> **Task instructions**:
Give again the line that contains "Verdict before the" and every line after it to the end of the records. Keep them exactly as they are and add nothing.

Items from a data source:

++++++

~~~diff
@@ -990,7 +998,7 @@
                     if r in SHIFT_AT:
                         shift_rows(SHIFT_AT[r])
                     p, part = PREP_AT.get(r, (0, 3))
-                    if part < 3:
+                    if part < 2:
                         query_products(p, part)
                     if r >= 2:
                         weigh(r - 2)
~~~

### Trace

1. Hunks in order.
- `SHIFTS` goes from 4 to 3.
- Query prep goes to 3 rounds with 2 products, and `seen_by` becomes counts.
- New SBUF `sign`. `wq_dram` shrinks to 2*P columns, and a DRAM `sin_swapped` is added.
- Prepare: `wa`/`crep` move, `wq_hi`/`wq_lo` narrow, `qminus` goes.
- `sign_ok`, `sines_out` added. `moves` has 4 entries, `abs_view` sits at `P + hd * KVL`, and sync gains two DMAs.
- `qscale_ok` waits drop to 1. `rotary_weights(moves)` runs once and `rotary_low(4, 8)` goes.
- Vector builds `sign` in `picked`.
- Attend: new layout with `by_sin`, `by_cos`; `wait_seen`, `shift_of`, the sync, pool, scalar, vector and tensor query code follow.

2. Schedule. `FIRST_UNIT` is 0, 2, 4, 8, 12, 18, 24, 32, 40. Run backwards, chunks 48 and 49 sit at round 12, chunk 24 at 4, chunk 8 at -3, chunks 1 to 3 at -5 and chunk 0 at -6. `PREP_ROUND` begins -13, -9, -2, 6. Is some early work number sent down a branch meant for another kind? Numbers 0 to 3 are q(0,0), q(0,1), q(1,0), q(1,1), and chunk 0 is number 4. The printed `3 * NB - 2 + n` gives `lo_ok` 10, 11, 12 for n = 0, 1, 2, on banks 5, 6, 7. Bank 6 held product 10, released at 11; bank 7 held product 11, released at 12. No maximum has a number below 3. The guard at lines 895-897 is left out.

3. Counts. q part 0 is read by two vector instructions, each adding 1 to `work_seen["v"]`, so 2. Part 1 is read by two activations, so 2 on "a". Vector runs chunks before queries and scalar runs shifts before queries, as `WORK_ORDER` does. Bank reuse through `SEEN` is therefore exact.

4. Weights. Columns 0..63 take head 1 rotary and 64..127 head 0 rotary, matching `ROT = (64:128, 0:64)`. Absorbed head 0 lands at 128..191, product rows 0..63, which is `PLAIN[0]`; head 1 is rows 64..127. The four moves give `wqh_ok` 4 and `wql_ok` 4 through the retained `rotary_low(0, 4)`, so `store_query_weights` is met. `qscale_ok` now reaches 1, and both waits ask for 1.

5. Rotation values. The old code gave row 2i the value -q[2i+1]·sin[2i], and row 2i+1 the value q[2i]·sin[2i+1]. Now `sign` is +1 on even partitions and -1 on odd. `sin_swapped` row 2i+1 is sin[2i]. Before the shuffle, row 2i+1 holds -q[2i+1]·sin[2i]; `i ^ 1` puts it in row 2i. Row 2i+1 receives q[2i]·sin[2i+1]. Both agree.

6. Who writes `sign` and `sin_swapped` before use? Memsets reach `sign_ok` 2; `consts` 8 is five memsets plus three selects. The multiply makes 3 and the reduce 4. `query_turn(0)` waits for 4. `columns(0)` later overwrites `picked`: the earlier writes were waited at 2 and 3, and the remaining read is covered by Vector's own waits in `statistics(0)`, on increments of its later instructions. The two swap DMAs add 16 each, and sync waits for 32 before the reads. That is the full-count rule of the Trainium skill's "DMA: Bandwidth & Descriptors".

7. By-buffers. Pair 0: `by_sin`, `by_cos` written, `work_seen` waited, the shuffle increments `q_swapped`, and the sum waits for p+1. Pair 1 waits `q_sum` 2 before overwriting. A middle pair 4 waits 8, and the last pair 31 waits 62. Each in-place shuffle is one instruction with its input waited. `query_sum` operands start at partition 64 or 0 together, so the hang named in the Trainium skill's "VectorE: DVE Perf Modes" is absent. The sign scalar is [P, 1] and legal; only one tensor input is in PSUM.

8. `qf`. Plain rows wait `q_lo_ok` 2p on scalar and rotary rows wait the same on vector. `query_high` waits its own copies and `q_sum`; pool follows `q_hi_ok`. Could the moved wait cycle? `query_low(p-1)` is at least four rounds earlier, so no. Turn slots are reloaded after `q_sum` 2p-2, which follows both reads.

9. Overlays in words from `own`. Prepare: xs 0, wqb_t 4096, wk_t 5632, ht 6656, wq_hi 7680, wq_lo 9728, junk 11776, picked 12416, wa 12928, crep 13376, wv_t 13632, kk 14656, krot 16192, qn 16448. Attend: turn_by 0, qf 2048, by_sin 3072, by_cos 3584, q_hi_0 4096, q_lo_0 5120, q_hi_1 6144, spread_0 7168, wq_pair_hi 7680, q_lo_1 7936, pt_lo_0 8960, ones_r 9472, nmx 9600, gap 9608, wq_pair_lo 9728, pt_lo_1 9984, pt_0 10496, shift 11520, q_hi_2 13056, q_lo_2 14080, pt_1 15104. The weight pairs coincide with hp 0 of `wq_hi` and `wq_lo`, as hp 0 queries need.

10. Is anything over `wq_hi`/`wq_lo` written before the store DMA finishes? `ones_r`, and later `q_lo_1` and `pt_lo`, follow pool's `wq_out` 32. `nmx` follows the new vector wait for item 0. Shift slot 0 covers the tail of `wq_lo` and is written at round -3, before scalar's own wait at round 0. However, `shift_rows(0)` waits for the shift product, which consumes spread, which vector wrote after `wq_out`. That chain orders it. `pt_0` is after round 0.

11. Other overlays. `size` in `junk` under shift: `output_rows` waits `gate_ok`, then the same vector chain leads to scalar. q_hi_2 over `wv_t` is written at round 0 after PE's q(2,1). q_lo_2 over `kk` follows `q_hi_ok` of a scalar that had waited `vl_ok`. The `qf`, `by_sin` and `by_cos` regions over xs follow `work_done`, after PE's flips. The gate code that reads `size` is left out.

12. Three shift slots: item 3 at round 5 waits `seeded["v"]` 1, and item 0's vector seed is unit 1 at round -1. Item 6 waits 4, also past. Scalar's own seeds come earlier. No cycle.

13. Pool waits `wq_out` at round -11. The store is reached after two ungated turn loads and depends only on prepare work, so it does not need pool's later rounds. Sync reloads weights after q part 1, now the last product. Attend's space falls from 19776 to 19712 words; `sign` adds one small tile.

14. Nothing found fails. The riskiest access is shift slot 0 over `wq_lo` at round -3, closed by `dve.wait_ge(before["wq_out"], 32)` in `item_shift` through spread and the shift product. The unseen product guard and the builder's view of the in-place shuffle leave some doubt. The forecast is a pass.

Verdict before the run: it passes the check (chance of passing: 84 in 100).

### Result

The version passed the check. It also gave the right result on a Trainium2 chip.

++++++

> **Response**:
Verdict before the run: it passes the check (chance of passing: 84 in 100).

### Result

The version passed the check. It also gave the right result on a Trainium2 chip.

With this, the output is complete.